(Records excerpted from a collection)
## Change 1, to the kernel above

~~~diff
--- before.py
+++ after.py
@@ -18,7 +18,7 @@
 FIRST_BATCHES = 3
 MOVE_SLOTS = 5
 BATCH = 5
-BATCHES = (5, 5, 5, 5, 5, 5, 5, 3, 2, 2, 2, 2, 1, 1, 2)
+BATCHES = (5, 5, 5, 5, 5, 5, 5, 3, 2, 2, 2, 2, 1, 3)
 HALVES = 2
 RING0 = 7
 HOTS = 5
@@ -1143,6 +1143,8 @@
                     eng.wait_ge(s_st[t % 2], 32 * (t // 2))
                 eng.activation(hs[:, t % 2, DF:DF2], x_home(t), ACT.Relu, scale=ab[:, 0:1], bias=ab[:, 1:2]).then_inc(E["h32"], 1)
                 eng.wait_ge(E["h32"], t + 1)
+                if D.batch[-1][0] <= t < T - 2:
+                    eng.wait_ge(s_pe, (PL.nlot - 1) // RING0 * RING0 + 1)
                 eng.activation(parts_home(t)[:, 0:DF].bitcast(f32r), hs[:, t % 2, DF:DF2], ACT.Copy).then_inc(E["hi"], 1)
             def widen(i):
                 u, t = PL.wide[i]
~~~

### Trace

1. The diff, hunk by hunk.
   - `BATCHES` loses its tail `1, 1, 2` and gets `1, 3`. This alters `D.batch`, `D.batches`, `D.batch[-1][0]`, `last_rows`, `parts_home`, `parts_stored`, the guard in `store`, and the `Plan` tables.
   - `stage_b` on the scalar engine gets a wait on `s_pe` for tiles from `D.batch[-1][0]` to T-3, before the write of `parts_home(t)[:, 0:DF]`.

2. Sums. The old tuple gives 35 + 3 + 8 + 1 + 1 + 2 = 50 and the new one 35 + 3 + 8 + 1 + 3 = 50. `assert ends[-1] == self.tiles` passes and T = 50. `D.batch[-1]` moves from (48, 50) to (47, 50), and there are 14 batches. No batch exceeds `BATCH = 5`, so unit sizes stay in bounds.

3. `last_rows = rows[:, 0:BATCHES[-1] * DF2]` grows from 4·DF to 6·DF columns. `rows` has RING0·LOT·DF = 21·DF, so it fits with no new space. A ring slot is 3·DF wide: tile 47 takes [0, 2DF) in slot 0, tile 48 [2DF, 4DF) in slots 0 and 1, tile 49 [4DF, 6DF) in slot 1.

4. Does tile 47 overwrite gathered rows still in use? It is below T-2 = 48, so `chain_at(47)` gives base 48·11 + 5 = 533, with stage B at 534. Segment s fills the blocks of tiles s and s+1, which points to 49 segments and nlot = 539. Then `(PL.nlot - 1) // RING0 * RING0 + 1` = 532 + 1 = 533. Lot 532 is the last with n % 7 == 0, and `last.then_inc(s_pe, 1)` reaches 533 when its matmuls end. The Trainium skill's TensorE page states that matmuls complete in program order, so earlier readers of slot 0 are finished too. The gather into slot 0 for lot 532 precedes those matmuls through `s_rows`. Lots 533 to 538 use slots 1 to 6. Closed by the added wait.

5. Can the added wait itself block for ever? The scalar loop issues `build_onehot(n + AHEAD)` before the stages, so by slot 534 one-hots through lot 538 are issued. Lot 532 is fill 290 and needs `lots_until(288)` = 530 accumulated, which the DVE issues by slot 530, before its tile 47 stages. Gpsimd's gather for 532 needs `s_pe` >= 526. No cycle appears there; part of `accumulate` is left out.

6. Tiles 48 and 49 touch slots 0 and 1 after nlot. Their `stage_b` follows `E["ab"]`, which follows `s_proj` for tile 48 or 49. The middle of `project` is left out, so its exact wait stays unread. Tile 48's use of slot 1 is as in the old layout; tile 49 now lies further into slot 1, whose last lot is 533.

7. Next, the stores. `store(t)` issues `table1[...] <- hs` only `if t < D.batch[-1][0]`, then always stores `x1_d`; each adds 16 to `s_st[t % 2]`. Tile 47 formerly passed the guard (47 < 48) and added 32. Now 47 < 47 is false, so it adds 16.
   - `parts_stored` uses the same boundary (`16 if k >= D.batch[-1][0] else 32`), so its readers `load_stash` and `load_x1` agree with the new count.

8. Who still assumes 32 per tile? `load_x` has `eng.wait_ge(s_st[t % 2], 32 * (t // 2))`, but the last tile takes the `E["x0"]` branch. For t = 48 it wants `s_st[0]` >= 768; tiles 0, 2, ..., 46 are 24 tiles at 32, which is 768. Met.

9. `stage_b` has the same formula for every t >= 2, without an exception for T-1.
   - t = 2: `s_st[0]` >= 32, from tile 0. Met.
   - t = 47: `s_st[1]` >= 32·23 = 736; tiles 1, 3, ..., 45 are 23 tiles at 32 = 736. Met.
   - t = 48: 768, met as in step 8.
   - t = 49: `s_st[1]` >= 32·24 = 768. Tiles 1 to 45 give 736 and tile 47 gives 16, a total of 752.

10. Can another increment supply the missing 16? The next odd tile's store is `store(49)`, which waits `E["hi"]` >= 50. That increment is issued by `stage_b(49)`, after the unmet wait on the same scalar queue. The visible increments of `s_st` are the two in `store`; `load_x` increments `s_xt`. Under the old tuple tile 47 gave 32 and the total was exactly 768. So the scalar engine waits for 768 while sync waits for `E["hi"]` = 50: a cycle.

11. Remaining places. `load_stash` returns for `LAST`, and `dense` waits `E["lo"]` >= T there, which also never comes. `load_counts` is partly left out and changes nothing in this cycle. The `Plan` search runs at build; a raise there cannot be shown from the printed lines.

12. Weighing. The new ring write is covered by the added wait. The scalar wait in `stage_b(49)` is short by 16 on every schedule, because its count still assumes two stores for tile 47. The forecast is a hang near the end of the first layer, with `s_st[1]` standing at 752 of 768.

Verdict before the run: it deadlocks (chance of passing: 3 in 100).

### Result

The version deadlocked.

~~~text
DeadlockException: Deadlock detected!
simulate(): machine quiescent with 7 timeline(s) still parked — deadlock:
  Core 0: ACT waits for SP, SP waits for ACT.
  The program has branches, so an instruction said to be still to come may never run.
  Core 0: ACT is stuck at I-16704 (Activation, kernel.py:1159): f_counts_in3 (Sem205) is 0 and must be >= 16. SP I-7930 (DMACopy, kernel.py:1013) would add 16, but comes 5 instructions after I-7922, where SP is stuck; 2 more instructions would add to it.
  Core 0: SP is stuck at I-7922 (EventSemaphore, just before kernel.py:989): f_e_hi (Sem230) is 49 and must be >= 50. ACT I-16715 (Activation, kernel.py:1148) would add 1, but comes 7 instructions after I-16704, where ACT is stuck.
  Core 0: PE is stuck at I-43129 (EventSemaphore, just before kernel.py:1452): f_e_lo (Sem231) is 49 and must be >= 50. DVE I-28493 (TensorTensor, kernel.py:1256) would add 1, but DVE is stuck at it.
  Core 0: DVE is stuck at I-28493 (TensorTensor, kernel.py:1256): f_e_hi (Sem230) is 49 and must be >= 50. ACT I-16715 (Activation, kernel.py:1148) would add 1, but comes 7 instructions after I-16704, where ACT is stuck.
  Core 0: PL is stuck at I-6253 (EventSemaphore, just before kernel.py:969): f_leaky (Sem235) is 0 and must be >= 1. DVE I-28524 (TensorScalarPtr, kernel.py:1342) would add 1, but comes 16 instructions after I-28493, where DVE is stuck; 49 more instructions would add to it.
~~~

## Work task
For each line of the data that has the word "stores", report that line.

## Task answer
7. Next, the stores. `store(t)` issues `table1[...] <- hs` only `if t < D.batch[-1][0]`, then always stores `x1_d`; each adds 16 to `s_st[t % 2]`. Tile 47 formerly passed the guard (47 < 48) and added 32. Now 47 < 47 is false, so it adds 16.
12. Weighing. The new ring write is covered by the added wait. The scalar wait in `stage_b(49)` is short by 16 on every schedule, because its count still assumes two stores for tile 47. The forecast is a hang near the end of the first layer, with `s_st[1]` standing at 752 of 768.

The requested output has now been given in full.